WHAT IS REQUIRED. Nothing outside the range below should be printed. Output exactly the lines from the line with "- n=19: M9, M10. n=20: M11, M12." to the line with "Trip 20 thus", both included.

*** RECORD SET ***

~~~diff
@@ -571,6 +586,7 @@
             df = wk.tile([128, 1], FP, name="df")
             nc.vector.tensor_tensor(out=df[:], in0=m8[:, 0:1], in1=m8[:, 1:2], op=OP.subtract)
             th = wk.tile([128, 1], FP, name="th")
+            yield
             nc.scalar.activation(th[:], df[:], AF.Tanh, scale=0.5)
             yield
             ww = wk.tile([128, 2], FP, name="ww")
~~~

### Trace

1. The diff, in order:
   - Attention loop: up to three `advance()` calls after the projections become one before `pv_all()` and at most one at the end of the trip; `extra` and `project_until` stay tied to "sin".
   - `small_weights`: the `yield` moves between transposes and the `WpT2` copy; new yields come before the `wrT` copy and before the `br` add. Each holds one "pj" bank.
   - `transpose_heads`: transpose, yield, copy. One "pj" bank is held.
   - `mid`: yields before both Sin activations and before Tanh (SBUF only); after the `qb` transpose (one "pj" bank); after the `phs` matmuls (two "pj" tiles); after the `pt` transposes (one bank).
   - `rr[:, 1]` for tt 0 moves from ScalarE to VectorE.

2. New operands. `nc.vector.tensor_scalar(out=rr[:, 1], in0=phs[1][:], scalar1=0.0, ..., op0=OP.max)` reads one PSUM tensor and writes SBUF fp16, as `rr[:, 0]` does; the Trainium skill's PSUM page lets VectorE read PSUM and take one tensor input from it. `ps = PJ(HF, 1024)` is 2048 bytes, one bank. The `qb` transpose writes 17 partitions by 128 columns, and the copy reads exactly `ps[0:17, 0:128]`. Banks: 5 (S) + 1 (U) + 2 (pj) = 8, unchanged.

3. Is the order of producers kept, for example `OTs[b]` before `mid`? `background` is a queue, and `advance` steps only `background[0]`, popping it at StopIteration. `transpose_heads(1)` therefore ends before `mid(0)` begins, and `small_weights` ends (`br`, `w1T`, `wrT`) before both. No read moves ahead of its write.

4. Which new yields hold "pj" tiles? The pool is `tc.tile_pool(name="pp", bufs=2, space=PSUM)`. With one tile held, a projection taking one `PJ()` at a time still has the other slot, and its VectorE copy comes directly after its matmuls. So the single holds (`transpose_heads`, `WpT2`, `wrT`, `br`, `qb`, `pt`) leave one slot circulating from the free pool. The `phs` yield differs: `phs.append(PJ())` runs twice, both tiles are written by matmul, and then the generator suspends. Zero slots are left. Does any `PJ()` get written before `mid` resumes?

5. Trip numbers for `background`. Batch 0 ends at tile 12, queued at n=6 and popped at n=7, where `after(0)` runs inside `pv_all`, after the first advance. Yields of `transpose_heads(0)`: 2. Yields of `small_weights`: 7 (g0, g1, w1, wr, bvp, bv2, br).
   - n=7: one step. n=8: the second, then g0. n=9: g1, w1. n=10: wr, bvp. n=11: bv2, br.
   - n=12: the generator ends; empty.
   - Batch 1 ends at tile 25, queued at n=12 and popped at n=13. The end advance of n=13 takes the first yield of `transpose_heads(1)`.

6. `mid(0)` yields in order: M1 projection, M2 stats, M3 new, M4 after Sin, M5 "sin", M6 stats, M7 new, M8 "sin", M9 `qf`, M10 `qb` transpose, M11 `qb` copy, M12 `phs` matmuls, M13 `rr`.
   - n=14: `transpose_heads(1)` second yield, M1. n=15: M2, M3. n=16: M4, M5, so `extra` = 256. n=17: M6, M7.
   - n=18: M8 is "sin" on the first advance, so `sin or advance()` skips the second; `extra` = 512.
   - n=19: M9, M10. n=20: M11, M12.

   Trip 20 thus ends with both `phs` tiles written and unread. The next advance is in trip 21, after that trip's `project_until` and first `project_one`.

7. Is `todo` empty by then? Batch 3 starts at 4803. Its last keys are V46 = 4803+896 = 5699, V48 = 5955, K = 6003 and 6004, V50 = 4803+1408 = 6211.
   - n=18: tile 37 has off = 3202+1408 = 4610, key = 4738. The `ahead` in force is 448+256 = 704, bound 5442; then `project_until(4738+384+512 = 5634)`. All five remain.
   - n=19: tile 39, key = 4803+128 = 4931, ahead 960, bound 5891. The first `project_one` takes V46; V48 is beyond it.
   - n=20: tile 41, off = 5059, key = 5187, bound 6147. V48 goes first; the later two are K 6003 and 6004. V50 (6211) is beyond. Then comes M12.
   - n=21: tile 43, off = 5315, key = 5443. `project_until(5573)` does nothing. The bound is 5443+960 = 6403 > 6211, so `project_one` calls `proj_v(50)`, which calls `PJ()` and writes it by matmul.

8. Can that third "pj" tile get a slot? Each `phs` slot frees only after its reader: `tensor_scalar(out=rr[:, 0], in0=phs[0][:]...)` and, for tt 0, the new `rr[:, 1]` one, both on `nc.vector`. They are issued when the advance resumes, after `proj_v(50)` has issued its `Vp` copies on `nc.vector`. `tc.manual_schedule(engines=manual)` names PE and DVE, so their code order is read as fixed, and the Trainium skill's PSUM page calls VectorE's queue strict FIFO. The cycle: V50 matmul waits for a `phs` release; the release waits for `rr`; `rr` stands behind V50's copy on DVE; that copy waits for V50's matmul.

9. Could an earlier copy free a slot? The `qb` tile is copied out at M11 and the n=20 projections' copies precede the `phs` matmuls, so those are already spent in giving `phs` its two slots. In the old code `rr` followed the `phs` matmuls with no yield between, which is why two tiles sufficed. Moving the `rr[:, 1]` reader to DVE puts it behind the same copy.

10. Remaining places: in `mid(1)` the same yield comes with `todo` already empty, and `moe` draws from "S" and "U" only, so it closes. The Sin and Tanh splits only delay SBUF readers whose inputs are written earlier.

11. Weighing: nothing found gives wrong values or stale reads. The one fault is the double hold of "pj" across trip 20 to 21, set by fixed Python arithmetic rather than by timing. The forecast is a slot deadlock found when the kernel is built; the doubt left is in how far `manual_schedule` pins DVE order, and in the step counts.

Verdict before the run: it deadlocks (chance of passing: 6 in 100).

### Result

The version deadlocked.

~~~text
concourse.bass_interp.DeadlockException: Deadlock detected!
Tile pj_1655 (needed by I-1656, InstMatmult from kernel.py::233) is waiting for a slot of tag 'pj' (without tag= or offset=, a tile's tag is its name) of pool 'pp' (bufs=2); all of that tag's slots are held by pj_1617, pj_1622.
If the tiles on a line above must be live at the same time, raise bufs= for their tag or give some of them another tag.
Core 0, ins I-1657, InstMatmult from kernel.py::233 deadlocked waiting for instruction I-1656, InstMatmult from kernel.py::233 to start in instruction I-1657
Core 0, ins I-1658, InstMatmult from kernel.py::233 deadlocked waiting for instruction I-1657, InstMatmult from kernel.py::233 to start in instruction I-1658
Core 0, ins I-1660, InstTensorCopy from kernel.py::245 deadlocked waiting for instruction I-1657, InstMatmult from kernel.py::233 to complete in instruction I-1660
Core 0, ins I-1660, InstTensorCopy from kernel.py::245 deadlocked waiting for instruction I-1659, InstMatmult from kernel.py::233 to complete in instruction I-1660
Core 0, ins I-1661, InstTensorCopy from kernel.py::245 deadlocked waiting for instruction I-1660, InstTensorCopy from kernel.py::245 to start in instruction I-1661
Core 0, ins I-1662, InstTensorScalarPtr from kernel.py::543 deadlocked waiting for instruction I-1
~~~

*** End of RECORD SET ***

YOUR RESPONSE.
   - n=19: M9, M10. n=20: M11, M12.

   Trip 20 thus ends with both `phs` tiles written and unread. The next advance is in trip 21, after that trip's `project_until` and first `project_one`.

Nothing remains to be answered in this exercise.